### Exercise brief:
Every line below that holds the word "meet" must be listed.

### Given records:

◇ ◇ ◇ ◇ ◇

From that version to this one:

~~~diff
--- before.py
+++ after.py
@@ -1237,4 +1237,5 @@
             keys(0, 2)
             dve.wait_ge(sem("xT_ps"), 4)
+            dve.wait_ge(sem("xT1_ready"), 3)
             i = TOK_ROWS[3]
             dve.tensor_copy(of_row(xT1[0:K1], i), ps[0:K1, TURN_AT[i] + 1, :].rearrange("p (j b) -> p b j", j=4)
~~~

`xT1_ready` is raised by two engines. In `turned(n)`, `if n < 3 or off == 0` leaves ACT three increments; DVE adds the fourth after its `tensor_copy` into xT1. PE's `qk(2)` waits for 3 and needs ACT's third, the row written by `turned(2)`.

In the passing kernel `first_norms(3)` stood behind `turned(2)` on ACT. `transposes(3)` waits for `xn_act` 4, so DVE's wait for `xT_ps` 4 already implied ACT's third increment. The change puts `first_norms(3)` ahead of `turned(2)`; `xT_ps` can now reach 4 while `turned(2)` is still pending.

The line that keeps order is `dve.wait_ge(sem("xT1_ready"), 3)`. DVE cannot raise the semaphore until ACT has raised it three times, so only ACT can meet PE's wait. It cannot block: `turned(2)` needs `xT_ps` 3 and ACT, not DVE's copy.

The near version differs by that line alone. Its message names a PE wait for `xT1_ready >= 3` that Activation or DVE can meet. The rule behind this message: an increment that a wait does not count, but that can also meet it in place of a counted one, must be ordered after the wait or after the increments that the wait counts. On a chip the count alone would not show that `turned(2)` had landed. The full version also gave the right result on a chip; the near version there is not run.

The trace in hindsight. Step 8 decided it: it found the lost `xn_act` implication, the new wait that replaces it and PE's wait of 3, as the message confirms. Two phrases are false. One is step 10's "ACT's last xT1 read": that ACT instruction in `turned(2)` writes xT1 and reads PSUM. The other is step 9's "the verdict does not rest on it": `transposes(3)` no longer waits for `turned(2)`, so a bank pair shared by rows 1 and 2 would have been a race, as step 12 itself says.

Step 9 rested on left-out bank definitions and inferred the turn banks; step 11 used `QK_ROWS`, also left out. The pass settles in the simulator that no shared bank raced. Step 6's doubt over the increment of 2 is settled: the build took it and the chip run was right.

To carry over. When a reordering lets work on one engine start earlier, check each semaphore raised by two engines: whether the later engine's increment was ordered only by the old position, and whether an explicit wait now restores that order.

◇ ◇ ◇ ◇ ◇

### Output below:
The line that keeps order is `dve.wait_ge(sem("xT1_ready"), 3)`. DVE cannot raise the semaphore until ACT has raised it three times, so only ACT can meet PE's wait. It cannot block: `turned(2)` needs `xT_ps` 3 and ACT, not DVE's copy.
The near version differs by that line alone. Its message names a PE wait for `xT1_ready >= 3` that Activation or DVE can meet. The rule behind this message: an increment that a wait does not count, but that can also meet it in place of a counted one, must be ordered after the wait or after the increments that the wait counts. On a chip the count alone would not show that `turned(2)` had landed. The full version also gave the right result on a chip; the near version there is not run.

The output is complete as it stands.